From the room I was sitting at I could see there was a lot of activity at the front desk. More than usual. I wandered over to see what was going on and that was when one of the moms had come back to the church.

 

The towers had been hit as had the Pentagon. My husband was in D.C. where he worked on 25th and M street near Dupont Circle. I ran to one of the phones and called him. I managed to get through before the phone lines were shut down. He described the smoke billowing in the air from the Pentagon. He said I95 had all ready become a parking lot. He was going to try to take the train home but there was no use in him leaving now. He doubted he would be able to get through since one of his metro stops is at the Pentagon. He finally made it home around 10pm.

 

Our church has quite a large military contingent that attend. Many of the men and women in our church work at the Pentagon. We waited to hear from all of the families to make sure everyone was okay. There were stories and testimonies of men and women who for some reason or another didn't make it into work that morning or were running late.

 

My BIL was an EMT at the time. They were on their way back from Walter Reed, dropping a patient off.
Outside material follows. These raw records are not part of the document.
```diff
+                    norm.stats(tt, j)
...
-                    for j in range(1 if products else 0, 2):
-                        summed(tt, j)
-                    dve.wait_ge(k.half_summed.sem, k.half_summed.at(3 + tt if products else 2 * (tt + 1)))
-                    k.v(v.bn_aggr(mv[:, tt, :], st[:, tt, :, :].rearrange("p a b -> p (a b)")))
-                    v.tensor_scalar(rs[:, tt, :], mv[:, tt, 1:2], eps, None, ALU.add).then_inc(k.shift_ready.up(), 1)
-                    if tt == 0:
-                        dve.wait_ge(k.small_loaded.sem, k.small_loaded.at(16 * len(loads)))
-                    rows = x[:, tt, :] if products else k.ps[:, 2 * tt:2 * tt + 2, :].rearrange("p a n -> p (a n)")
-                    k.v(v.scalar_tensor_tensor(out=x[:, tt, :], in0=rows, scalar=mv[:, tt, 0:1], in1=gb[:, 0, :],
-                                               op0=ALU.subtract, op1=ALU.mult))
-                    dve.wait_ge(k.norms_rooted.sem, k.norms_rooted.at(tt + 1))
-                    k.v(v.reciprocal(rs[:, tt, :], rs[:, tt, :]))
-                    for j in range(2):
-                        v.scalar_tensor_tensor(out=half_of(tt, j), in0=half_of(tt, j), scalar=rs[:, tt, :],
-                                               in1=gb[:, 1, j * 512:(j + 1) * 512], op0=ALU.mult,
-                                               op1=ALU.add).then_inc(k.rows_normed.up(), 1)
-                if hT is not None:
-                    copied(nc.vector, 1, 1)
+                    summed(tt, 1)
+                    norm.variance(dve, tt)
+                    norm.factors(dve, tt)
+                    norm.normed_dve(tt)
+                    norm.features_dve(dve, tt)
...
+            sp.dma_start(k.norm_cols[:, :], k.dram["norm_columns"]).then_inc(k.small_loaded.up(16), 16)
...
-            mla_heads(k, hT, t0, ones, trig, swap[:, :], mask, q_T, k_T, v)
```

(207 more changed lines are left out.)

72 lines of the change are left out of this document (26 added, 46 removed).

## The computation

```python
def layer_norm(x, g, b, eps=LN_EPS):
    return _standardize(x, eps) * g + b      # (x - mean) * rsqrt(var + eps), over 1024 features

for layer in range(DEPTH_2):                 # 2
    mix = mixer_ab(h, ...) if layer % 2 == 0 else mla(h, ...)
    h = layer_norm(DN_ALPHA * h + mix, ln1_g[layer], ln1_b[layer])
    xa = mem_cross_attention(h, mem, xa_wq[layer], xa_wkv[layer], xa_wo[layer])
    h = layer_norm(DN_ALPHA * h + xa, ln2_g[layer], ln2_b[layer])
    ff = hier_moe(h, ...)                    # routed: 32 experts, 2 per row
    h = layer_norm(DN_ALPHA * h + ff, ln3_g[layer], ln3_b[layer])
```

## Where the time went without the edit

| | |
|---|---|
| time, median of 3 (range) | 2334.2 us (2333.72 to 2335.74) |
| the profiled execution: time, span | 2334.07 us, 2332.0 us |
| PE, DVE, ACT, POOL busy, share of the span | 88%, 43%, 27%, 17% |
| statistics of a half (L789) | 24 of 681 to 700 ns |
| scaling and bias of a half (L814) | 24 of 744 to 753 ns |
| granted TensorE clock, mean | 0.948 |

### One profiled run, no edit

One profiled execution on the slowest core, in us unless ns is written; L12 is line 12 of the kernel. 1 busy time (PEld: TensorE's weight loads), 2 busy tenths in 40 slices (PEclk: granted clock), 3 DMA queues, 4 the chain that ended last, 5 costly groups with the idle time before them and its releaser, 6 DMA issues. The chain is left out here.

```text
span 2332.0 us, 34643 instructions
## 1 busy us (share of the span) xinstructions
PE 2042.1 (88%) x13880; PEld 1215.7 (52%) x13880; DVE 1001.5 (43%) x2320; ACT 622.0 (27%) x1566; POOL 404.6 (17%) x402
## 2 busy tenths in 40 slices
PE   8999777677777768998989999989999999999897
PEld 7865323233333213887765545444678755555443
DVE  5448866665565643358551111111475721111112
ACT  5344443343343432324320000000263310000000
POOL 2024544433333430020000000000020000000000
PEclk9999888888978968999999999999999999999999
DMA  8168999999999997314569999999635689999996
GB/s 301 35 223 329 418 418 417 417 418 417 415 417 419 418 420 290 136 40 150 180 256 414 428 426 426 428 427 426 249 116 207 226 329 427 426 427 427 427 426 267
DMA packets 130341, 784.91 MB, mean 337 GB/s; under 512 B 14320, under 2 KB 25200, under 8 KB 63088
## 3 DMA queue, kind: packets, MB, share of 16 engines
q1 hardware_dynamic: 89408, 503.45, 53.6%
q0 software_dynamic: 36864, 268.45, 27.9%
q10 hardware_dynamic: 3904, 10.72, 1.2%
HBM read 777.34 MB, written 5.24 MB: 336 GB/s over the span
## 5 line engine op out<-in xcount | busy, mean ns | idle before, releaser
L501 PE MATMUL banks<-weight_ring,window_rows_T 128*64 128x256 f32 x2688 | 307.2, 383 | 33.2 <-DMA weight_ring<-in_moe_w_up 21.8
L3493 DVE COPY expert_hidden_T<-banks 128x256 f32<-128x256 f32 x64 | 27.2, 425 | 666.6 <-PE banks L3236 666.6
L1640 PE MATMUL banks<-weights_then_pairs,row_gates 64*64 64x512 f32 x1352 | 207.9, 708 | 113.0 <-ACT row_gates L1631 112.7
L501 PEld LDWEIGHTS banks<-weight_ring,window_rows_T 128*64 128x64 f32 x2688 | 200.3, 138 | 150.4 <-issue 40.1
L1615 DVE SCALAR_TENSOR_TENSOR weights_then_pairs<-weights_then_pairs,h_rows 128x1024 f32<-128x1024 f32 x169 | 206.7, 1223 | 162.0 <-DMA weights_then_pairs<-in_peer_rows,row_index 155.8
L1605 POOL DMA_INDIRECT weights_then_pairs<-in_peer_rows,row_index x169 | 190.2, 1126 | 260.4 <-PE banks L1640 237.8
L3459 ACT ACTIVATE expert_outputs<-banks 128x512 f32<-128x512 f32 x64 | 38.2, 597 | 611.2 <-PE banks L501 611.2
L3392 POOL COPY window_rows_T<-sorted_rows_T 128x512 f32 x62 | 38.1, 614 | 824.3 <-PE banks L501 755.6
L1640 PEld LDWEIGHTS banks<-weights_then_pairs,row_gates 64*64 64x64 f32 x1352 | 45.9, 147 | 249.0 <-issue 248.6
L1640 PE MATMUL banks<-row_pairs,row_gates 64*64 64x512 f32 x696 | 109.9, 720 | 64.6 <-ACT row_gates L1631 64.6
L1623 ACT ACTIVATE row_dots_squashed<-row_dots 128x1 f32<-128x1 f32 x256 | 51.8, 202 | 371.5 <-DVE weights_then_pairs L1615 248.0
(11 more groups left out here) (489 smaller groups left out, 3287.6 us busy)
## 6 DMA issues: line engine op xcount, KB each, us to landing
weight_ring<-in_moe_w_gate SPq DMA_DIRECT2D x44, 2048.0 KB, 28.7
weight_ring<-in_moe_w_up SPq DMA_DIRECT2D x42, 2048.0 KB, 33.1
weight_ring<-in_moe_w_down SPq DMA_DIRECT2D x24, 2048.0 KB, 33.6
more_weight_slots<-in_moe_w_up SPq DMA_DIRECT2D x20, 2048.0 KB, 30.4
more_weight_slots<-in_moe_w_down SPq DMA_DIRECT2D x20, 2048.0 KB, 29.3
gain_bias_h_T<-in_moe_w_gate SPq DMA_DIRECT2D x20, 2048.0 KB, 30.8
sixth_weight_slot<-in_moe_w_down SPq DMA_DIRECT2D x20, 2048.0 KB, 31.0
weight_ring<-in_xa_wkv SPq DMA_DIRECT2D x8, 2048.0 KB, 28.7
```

As they were driving over that section of I95, my BIL turned to his driver and said that plane was flying awfully low. As he turned his head to follow the plane he saw it impact the Pentagon.

 

They pulled over immediately and got off 95 straight for the Pentagon. They pulled up right as the Pentagons fire and rescue team pulled into the area where the plane hit. My sister was also an EMT at the time and was doing dispatch. My BIL called the Ambulance Company they worked for and Life Care sent every ambulance they had.

 

My BIL describes the horror of what they found when they were going into the building and trying to pull people out. They stayed there for two days trying to help the Pentagon and Fairfax Fire and Rescue. They stayed until they were sent home.

 

He said the horror of it was so overwhelming and the smell of the burning flesh and the jet fuel. He quit not long after that. He couldn't go back to being an EMT. It was too much for him.

 

He won't talk about it. We drove over to the Pentagon and got as close as we could. Many of the folks around here were doing that and laying flowers everywhere.

 

That day changed my husbands attitude. He said when you consider that we live and work at ground zero for the whole world, nothing else matters. There are those who would love to see Washington D.C. taken out. It is unlike any other capital in the world.

 

The United States is unlike any other country. We bitterly argue over our politics and our beliefs and love a good fight. Our history has shown when you kick us we come up fighting. We pull together and unite, filled with the love we have for our country and our families.

 

We are willing to lay aside our differences for the greater good and rally behind those who need us.

 

There were many in our church who had to be counseled due to the guilt they felt in not being at their desks that morning. We watched as the bodies were removed. We cried when a person was found alive and we cried when they brought another out who didn't make it.

 

One of the local volunteer rescue members at the station I volunteer at was in New York doing Rescue training. His wife later found out that as soon as the call went out he ran to the Trade Towers. When she didn't hear from him by the next day, she knew he was one of the many rescue members who lost their lives. She had just given birth to twin boys. She has since remarried and been able to put her life back together. We will be having a memorial on the 11th for all of those who lost their lives but especially for one of our own.

 

I think we came to finally realize how reviled and hated we Americans are by other countries. My brother was over seas at the time. He was appalled at the comments he was hearing. The upstart, arrogant Americans finally got what has been coming to them.

 

Makes me ill...............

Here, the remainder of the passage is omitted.